--- Data section Enclosed Below ---
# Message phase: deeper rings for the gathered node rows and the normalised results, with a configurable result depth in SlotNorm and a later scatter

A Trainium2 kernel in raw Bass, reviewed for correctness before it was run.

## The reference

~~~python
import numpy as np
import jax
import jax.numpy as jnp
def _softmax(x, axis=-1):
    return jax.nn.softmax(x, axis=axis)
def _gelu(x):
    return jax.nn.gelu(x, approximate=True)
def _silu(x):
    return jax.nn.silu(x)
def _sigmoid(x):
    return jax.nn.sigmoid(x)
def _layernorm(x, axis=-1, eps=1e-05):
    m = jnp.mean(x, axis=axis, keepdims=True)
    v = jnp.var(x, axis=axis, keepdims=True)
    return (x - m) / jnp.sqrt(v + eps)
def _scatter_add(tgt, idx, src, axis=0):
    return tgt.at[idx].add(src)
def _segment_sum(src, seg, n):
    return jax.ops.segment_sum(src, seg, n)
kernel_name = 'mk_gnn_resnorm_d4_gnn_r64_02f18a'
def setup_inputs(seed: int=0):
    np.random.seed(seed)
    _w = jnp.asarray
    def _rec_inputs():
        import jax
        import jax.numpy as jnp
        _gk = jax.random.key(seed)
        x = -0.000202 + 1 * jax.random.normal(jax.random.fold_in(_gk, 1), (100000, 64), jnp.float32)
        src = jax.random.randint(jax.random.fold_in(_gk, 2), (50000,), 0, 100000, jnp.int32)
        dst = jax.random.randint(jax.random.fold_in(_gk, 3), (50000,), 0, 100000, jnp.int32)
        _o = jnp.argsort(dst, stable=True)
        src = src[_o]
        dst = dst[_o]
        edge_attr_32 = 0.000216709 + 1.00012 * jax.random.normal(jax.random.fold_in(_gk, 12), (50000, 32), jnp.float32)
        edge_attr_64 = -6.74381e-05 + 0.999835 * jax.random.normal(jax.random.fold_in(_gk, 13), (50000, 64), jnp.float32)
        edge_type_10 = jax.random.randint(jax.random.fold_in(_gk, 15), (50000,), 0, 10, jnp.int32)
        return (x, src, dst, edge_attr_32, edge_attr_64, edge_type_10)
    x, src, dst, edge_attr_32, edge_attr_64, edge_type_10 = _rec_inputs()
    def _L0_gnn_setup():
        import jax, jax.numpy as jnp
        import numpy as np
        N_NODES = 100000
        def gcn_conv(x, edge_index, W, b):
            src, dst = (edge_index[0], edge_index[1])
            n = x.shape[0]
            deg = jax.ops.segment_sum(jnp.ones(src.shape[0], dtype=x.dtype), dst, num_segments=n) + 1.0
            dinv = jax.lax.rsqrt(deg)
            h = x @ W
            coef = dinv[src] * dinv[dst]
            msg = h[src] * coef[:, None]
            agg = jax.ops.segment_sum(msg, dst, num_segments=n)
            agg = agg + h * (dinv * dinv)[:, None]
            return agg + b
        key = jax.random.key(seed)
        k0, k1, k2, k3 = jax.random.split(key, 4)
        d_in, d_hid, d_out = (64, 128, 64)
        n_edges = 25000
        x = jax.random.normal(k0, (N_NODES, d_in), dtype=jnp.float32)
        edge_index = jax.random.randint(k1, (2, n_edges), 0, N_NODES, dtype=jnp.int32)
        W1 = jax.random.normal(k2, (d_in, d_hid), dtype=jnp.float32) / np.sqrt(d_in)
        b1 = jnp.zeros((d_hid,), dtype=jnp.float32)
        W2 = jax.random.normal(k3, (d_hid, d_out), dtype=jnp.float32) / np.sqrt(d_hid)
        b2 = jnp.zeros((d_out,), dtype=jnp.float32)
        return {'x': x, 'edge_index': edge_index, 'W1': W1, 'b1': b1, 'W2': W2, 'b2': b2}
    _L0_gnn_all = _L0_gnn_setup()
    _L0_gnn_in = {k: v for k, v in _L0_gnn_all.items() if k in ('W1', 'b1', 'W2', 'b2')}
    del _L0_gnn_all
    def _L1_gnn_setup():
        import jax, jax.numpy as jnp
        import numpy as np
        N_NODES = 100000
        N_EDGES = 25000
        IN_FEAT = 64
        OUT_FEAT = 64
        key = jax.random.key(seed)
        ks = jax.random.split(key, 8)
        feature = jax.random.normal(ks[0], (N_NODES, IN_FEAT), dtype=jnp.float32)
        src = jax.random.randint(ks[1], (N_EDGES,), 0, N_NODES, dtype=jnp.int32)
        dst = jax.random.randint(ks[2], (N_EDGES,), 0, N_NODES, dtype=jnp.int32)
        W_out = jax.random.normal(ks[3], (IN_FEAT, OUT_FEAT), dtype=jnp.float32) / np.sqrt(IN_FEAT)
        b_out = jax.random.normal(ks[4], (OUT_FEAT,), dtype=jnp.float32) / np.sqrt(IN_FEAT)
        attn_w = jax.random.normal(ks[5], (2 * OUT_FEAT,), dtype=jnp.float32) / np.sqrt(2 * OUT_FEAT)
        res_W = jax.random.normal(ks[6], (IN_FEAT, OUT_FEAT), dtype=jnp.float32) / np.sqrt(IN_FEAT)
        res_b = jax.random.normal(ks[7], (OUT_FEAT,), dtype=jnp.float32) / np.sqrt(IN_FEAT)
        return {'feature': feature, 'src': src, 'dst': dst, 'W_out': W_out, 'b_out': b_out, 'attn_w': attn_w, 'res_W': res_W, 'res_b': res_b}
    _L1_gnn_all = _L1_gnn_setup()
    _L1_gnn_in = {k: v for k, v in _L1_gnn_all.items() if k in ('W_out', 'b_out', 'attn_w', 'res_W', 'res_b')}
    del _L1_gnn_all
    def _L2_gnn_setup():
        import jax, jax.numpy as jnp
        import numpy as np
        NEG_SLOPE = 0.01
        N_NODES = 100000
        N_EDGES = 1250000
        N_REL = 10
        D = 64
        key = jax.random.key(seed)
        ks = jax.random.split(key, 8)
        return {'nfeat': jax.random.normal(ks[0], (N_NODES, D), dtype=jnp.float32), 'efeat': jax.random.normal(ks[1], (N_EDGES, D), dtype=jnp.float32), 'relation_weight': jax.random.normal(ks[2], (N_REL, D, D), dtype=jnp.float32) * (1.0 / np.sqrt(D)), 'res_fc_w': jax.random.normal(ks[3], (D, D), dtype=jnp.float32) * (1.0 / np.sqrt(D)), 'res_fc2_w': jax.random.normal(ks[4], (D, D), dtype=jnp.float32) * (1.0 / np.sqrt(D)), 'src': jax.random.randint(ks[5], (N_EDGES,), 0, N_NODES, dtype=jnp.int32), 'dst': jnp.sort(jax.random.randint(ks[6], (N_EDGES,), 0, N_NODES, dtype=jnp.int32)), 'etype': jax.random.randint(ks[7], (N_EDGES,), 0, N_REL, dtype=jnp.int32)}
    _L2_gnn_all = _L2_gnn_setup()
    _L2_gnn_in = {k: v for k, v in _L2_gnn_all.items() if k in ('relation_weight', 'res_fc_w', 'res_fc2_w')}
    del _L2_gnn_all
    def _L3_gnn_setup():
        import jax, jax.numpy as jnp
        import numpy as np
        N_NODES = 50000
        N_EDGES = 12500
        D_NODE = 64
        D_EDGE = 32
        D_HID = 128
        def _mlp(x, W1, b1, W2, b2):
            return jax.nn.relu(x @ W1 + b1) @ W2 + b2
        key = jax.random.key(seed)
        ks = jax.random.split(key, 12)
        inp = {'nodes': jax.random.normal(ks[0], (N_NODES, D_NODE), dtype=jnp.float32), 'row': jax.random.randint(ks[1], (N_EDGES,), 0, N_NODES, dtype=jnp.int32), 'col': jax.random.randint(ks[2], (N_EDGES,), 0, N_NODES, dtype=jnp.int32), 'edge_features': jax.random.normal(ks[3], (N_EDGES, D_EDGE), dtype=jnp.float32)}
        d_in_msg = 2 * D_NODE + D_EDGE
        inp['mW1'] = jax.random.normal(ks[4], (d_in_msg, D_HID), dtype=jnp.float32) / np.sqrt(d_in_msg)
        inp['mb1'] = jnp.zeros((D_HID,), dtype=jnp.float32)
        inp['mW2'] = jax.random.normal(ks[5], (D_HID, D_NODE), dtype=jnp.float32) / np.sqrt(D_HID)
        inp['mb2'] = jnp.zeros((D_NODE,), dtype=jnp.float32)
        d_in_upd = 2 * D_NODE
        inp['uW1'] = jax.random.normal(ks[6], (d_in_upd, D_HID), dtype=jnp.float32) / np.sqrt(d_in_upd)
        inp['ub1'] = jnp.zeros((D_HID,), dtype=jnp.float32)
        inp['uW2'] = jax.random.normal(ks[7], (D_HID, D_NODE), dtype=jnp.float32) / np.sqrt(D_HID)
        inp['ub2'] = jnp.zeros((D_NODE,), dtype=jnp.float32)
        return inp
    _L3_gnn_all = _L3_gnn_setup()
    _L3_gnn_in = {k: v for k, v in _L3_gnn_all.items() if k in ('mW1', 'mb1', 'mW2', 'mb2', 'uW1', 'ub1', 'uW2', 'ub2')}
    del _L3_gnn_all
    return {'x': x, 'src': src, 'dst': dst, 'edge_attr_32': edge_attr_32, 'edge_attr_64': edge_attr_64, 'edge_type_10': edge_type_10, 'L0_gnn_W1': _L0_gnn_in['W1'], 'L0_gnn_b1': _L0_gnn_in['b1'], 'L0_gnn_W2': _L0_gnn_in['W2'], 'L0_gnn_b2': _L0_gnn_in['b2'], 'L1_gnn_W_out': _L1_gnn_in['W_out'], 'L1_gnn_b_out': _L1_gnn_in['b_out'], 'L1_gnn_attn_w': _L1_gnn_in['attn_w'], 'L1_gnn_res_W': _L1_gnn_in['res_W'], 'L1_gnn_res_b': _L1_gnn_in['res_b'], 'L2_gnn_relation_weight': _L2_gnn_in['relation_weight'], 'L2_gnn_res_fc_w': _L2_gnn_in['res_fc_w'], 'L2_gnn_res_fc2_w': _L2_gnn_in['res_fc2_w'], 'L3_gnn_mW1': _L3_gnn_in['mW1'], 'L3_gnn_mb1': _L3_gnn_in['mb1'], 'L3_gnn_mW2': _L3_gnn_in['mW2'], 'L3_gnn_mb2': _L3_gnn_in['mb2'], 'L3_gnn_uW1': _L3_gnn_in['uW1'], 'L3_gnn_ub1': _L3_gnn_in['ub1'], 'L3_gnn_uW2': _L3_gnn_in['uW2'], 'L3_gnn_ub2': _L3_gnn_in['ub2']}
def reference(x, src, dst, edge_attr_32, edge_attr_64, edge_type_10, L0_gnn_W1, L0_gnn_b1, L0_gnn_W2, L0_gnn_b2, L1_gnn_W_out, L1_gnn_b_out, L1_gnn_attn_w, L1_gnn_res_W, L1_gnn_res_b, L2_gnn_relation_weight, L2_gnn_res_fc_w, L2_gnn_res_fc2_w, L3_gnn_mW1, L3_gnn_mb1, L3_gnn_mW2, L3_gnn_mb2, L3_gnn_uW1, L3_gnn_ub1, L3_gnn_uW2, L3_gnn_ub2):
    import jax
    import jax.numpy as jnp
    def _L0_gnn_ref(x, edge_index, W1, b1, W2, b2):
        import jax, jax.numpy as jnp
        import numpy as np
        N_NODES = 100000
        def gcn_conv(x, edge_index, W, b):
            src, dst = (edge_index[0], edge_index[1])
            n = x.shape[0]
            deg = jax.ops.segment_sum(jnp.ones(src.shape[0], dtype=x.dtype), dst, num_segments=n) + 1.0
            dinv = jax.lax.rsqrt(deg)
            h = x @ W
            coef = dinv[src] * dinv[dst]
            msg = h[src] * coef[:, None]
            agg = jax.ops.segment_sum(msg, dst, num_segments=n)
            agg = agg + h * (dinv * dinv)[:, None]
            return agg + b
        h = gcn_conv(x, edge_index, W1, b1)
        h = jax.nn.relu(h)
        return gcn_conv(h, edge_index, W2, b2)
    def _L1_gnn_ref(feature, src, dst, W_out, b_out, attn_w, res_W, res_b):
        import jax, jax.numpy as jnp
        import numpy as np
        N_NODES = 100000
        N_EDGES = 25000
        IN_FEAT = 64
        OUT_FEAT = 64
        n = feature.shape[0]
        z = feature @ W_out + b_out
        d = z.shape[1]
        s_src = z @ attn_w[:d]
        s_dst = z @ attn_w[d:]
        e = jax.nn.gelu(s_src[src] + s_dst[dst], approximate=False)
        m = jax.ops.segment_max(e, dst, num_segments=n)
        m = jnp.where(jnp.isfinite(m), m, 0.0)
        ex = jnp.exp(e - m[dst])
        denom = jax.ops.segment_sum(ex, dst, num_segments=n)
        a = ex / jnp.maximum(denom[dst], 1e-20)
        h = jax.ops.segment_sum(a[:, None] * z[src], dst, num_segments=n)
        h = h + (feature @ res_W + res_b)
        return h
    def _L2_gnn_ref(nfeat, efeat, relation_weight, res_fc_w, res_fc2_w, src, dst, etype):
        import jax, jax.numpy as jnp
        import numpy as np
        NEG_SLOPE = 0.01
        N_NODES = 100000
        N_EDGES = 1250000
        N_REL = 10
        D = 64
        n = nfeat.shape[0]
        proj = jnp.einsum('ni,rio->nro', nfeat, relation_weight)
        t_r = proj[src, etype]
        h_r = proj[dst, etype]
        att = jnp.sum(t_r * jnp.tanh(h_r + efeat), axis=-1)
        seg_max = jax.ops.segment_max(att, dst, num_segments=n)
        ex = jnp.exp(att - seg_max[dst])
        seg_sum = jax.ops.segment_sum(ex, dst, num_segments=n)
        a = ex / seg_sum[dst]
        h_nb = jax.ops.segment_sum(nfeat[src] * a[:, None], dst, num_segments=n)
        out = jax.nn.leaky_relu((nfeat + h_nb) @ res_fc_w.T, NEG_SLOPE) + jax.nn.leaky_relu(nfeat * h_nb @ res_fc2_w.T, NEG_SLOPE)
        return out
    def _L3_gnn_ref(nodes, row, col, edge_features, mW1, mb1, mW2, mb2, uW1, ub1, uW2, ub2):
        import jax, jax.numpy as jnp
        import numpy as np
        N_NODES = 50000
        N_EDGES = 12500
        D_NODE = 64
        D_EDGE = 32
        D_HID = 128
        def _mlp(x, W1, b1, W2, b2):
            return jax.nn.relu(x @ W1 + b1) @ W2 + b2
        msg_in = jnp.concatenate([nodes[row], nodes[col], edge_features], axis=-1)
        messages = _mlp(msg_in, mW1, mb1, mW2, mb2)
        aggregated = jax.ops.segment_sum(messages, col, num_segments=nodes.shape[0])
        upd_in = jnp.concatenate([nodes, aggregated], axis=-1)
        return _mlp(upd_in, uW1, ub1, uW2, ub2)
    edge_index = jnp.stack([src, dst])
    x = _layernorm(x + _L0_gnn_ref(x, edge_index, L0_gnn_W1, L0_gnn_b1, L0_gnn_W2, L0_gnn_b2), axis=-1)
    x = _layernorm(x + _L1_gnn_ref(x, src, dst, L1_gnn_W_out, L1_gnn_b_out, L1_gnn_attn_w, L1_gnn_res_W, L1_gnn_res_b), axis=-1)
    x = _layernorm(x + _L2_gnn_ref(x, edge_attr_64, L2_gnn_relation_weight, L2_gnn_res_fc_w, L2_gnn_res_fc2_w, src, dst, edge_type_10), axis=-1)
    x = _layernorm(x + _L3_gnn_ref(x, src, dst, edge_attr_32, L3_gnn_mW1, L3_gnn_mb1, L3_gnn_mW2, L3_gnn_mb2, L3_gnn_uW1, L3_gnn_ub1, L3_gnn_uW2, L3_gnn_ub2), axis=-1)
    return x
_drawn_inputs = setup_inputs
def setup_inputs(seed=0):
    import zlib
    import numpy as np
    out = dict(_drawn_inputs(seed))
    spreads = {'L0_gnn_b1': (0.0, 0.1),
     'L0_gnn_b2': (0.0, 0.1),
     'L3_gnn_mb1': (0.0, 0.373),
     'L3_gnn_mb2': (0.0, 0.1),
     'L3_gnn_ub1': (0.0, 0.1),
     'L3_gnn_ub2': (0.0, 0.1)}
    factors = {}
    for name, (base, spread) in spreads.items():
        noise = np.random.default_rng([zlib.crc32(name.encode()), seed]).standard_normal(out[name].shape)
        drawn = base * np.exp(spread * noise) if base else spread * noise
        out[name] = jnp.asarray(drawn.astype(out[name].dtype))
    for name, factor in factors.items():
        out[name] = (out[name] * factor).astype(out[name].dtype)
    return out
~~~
--- End of Enclosed Data section ---
Task details: Every line in the material above that has the word "noise" should be copied.

Response to the exercise:
        noise = np.random.default_rng([zlib.crc32(name.encode()), seed]).standard_normal(out[name].shape)
        drawn = base * np.exp(spread * noise) if base else spread * noise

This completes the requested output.